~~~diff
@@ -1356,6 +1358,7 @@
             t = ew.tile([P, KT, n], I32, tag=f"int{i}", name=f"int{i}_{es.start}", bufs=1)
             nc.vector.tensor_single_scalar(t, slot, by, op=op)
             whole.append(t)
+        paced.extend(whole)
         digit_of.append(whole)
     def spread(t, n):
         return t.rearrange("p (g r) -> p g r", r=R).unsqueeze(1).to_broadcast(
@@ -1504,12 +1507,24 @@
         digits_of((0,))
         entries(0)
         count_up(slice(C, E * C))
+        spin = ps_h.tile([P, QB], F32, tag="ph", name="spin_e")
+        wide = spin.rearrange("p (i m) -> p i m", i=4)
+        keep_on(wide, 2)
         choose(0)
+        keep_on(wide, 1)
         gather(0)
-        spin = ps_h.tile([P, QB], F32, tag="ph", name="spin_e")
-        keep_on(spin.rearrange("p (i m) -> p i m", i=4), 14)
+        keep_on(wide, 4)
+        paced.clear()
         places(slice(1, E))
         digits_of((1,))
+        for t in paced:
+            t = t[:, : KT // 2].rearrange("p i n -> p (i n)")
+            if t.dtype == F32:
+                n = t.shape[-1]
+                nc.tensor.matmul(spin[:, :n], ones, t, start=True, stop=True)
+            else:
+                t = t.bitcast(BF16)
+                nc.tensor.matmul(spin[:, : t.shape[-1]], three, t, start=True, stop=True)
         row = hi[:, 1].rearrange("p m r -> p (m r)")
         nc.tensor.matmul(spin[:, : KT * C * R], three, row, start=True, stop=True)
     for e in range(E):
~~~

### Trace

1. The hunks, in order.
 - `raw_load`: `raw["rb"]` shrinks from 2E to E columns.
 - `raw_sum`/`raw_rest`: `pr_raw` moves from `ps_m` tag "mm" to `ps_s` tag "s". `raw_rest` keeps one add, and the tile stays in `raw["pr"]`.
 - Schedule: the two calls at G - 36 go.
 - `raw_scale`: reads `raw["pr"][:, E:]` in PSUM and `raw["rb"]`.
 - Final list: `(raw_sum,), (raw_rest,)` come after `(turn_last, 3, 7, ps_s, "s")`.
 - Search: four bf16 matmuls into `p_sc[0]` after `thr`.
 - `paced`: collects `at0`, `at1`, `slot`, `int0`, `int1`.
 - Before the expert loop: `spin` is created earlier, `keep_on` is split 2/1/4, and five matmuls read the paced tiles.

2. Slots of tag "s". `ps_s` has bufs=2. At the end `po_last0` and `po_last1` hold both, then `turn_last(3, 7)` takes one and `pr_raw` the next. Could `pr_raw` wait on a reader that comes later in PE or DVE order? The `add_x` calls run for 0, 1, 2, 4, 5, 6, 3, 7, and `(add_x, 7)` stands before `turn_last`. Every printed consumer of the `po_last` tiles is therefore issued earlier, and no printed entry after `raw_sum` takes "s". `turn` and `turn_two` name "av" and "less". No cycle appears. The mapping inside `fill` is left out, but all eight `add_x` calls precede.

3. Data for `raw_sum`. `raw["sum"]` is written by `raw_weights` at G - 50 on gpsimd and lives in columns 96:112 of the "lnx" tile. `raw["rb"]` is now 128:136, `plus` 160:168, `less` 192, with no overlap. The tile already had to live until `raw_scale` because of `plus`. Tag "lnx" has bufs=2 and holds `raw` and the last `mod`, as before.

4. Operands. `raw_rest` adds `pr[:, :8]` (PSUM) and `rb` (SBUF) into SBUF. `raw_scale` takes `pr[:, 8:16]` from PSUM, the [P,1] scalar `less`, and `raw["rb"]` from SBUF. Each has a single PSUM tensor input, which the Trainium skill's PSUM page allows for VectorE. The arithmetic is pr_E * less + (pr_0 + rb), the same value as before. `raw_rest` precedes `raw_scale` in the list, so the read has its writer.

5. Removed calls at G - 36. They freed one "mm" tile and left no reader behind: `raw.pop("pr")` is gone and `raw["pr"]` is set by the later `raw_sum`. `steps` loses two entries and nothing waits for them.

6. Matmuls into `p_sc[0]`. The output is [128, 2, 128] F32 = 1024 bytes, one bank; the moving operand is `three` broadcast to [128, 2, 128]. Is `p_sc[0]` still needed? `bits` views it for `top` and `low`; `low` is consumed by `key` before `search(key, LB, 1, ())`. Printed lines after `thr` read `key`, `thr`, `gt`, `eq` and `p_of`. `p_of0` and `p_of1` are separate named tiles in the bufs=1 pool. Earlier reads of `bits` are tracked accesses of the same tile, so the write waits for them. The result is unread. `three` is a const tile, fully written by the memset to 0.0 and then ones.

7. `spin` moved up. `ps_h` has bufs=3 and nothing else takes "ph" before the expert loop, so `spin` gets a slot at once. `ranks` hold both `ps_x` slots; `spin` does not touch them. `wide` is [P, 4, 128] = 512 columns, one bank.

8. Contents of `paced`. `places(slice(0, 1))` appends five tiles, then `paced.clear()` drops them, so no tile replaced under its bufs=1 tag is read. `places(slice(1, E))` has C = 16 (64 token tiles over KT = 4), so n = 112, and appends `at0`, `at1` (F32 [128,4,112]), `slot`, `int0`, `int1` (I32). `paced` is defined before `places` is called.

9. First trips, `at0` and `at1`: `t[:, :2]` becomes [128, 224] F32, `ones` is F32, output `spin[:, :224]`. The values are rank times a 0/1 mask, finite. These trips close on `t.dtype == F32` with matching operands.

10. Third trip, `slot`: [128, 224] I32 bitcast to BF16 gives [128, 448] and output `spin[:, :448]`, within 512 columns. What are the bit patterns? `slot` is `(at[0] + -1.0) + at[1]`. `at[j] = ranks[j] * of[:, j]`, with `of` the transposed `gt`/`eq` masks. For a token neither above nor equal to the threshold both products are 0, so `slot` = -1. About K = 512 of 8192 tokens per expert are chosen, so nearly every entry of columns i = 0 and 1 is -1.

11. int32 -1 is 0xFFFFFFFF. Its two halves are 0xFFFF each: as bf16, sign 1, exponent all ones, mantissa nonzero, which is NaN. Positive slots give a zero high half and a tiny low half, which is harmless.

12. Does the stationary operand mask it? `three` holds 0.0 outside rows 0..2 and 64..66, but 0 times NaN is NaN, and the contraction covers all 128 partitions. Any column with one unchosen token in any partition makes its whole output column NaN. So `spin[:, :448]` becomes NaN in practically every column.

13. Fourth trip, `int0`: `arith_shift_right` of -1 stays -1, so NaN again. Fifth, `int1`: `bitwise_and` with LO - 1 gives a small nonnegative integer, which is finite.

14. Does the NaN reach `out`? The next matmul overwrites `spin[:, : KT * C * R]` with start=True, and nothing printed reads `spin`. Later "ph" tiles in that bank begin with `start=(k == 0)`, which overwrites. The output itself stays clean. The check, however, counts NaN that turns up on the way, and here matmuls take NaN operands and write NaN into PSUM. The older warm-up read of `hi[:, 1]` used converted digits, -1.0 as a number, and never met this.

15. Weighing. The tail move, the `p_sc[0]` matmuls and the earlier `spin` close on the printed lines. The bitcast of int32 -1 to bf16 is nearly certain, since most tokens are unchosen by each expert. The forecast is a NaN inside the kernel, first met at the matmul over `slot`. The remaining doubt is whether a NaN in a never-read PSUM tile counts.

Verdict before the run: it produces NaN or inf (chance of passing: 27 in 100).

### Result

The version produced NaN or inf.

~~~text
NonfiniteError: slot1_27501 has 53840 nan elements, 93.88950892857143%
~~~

========================================================================

**Task description**
Count how many lines of the entries contain the word "becomes"; only the number should appear in the reply.

**Answer space**
2